Granular Loco-Manipulation: Repositioning Rocks Through Strategic Sand Avalanche

TL;DR

This paper introduces DiffusiveGRAIN, a learning-based method enabling multi-legged robots to induce sand avalanches and manipulate obstacles for improved mobility on challenging terrains, validated through extensive trials.

Contribution

The paper presents a novel diffusion-based environment predictor and integrated planning approach for obstacle manipulation during robot locomotion on granular terrains.

Findings

Successfully repositioned rocks in over 65% of trials

Identified significant interference effects among closely-spaced obstacles

Demonstrated the importance of integrated manipulation and locomotion planning

Abstract

Legged robots have the potential to leverage obstacles to climb steep sand slopes. However, efficiently repositioning these obstacles to desired locations is challenging. Here we present DiffusiveGRAIN, a learning-based method that enables a multi-legged robot to strategically induce localized sand avalanches during locomotion and indirectly manipulate obstacles. We conducted 375 trials, systematically varying obstacle spacing, robot orientation, and leg actions in 75 of them. Results show that the movement of closely-spaced obstacles exhibits significant interference, requiring joint modeling. In addition, different multi-leg excavation actions could cause distinct robot state changes, necessitating integrated planning of manipulation and locomotion.
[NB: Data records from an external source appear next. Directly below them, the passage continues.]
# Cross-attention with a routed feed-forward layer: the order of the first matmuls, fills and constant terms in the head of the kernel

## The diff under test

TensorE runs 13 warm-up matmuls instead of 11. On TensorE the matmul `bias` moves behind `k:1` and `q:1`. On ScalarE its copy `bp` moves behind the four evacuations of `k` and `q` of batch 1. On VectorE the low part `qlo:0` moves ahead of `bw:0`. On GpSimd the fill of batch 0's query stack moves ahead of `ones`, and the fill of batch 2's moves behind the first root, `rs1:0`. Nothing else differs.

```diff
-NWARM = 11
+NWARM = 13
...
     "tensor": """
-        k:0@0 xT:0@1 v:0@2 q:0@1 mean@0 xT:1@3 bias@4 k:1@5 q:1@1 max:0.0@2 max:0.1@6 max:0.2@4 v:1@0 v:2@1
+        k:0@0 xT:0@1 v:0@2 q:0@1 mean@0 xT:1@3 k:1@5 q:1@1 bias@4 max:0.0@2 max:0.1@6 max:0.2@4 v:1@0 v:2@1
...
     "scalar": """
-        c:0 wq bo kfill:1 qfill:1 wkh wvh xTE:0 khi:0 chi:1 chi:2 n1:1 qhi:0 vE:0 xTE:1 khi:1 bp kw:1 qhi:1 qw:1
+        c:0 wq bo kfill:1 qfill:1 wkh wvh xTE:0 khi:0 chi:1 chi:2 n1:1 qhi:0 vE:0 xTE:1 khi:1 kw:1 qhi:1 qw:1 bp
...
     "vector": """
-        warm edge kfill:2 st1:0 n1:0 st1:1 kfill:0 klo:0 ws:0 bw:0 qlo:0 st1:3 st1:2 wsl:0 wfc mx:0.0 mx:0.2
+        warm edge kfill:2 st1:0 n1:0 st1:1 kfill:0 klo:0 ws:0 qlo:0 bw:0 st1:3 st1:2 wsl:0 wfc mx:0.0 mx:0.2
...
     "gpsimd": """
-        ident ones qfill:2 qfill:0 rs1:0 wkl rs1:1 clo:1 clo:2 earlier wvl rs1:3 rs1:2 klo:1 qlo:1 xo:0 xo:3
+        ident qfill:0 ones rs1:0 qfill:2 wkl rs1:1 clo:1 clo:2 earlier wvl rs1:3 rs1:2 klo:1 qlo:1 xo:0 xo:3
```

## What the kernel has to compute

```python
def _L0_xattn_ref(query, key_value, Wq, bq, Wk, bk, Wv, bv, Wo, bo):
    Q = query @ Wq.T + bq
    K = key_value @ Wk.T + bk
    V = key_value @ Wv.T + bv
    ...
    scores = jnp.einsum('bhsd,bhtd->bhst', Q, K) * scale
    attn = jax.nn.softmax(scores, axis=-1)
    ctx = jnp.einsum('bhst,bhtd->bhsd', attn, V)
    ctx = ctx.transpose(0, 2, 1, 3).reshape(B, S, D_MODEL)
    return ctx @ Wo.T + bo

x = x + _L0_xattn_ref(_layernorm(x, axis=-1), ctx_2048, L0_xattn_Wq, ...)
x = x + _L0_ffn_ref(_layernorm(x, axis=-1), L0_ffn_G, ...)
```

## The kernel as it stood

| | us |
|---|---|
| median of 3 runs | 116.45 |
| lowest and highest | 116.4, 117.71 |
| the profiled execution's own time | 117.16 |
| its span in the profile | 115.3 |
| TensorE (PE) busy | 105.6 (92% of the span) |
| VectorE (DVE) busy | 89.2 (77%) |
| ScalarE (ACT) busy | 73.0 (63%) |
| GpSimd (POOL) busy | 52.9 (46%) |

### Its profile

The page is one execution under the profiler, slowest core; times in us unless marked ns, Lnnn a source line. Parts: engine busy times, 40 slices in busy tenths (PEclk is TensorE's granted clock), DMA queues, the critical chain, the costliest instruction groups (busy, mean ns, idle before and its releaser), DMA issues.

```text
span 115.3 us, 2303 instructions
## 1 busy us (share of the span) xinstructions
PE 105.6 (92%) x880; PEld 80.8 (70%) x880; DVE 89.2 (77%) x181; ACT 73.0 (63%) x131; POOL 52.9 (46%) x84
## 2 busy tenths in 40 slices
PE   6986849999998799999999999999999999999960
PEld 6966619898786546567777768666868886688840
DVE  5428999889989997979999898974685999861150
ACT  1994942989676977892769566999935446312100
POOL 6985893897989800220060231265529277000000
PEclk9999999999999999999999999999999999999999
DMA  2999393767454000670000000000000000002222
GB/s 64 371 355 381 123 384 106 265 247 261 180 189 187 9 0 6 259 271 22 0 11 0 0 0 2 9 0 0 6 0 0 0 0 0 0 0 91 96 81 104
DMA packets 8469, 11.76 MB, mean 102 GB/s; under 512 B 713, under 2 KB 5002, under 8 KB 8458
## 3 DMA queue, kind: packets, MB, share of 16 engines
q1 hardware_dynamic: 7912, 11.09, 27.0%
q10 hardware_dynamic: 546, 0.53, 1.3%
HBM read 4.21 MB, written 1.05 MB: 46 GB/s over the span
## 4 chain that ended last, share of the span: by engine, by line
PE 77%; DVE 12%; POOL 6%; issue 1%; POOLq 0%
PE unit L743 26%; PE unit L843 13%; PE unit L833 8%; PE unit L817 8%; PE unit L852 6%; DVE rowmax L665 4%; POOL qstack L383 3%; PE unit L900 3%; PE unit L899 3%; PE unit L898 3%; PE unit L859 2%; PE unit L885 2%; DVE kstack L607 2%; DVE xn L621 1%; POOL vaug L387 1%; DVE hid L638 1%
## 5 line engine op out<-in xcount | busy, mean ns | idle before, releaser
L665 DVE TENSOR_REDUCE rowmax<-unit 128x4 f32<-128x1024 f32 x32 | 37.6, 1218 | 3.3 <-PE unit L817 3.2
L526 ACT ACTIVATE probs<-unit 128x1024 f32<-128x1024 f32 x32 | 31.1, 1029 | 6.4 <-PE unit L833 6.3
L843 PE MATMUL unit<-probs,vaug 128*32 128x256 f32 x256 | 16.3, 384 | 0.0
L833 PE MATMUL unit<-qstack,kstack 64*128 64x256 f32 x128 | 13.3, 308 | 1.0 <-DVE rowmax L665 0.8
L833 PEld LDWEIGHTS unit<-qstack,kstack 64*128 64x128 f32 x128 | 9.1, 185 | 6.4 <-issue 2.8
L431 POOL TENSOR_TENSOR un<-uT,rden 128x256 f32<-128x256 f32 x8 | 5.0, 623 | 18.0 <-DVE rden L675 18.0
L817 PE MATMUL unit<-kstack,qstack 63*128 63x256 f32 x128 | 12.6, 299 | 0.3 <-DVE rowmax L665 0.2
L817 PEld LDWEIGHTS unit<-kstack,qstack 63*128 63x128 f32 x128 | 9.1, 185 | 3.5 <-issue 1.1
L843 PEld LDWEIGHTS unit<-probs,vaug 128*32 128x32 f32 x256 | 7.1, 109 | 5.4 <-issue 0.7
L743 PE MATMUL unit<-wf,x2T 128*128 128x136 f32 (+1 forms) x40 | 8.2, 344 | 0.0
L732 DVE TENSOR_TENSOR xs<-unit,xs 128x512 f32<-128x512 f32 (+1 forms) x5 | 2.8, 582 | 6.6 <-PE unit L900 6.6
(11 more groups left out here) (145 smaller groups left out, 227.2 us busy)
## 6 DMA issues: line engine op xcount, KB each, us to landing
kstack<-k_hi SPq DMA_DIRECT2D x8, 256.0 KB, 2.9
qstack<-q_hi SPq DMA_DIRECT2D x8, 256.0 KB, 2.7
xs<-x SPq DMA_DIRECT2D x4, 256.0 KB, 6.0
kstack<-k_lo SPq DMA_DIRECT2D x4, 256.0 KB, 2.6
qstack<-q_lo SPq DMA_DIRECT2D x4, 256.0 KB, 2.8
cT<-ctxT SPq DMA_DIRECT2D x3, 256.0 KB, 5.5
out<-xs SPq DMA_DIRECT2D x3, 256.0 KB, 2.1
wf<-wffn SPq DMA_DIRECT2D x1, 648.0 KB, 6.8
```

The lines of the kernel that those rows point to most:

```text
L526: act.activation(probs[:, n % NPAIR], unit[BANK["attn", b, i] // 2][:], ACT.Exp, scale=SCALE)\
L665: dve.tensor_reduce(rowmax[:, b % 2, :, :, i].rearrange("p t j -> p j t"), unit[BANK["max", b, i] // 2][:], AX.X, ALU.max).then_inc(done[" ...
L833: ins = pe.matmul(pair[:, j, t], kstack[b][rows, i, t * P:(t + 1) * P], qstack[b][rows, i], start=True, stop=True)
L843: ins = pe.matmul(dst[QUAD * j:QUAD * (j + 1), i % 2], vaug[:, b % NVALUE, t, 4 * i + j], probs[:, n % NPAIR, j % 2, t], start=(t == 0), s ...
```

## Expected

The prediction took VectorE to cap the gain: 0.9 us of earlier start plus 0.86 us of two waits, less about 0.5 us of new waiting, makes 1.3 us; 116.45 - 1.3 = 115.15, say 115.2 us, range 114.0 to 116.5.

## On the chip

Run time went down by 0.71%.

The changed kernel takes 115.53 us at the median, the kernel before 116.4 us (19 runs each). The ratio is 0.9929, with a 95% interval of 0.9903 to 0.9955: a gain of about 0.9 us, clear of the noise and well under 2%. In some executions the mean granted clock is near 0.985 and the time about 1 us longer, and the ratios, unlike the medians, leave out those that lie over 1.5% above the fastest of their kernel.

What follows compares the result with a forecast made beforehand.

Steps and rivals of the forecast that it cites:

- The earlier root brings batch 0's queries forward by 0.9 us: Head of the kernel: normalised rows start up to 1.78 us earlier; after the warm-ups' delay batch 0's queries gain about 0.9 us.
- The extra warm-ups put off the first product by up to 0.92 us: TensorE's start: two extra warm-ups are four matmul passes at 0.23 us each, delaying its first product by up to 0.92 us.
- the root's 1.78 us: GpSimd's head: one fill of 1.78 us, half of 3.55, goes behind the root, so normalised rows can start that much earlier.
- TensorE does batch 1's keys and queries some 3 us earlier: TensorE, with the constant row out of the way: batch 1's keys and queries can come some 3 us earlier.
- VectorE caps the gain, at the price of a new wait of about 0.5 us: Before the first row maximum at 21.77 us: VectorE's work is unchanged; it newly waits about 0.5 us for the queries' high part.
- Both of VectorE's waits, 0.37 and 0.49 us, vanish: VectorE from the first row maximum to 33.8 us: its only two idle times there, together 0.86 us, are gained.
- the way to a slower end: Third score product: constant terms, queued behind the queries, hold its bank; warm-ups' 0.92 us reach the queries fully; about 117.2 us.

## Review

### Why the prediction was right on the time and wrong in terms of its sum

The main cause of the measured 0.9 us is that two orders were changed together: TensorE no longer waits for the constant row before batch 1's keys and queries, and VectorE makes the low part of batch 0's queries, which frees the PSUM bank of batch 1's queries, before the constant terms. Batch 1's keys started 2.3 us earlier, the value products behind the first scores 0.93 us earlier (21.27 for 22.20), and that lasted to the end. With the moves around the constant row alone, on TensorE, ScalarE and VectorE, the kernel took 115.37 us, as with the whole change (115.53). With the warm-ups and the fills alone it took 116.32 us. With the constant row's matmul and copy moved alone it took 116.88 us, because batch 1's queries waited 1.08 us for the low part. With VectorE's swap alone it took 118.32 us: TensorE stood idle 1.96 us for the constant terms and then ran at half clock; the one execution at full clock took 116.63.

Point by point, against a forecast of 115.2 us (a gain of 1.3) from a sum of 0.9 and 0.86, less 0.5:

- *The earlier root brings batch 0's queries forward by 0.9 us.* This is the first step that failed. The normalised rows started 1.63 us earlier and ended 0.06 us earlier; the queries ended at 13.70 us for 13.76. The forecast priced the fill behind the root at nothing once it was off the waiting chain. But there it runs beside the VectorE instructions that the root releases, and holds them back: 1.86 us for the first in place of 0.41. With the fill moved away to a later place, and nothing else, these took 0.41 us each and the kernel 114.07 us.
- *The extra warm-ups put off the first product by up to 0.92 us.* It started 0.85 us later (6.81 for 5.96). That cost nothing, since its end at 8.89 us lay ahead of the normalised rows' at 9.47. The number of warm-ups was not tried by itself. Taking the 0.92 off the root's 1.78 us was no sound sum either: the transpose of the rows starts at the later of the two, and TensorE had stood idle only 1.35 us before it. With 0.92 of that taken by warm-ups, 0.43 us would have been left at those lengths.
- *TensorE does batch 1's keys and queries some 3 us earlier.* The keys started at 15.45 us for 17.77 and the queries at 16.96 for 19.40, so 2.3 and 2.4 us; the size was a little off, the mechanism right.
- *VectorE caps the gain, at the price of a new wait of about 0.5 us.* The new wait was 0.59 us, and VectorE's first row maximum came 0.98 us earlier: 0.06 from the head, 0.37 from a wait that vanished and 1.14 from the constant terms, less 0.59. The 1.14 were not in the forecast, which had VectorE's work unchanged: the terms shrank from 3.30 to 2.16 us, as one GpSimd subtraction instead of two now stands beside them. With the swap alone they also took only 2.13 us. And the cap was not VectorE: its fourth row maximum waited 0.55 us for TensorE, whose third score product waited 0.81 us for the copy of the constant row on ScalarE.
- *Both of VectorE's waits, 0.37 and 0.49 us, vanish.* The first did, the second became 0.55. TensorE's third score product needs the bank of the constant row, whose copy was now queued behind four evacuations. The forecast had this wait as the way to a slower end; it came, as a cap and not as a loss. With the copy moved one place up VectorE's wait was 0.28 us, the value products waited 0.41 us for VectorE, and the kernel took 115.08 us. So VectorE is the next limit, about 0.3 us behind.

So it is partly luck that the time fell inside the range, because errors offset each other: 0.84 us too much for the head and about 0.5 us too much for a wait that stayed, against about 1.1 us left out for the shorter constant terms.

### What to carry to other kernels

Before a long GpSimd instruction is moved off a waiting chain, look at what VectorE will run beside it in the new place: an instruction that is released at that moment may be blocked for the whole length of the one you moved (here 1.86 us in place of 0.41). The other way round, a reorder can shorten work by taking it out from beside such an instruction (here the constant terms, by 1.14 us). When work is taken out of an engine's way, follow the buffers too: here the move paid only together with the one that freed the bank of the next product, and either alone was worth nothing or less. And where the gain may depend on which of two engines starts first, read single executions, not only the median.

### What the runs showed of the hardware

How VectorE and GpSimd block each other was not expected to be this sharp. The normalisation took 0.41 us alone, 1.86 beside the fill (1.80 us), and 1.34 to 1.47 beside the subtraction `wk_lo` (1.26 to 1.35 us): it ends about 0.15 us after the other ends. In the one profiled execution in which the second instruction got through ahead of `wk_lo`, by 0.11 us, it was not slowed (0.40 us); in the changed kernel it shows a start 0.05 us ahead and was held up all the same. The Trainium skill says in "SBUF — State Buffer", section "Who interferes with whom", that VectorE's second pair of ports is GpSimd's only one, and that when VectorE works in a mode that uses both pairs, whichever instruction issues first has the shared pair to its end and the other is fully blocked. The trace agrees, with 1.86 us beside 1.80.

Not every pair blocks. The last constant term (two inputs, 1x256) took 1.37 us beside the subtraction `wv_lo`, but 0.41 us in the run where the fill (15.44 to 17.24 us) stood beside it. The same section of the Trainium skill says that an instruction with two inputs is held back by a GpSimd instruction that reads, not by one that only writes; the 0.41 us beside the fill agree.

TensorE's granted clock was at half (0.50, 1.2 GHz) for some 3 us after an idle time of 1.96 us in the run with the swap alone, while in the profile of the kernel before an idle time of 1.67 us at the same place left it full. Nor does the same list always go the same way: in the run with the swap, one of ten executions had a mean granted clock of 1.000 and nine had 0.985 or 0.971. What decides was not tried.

To address these challenges, DiffusiveGRAIN includes a diffusion-based environment predictor to capture multi-obstacle movements under granular flow interferences and a robot state predictor to estimate changes in robot state from multi-leg action patterns. Deployment experiments (90 trials) demonstrate that by integrating the environment and robot state predictors, the robot can autonomously plan its movements based on loco-manipulation goals, successfully shifting closely located rocks to desired locations in over 65% of trials. Our study showcases the potential for a locomoting robot to strategically manipulate obstacles to achieve improved mobility on challenging terrains.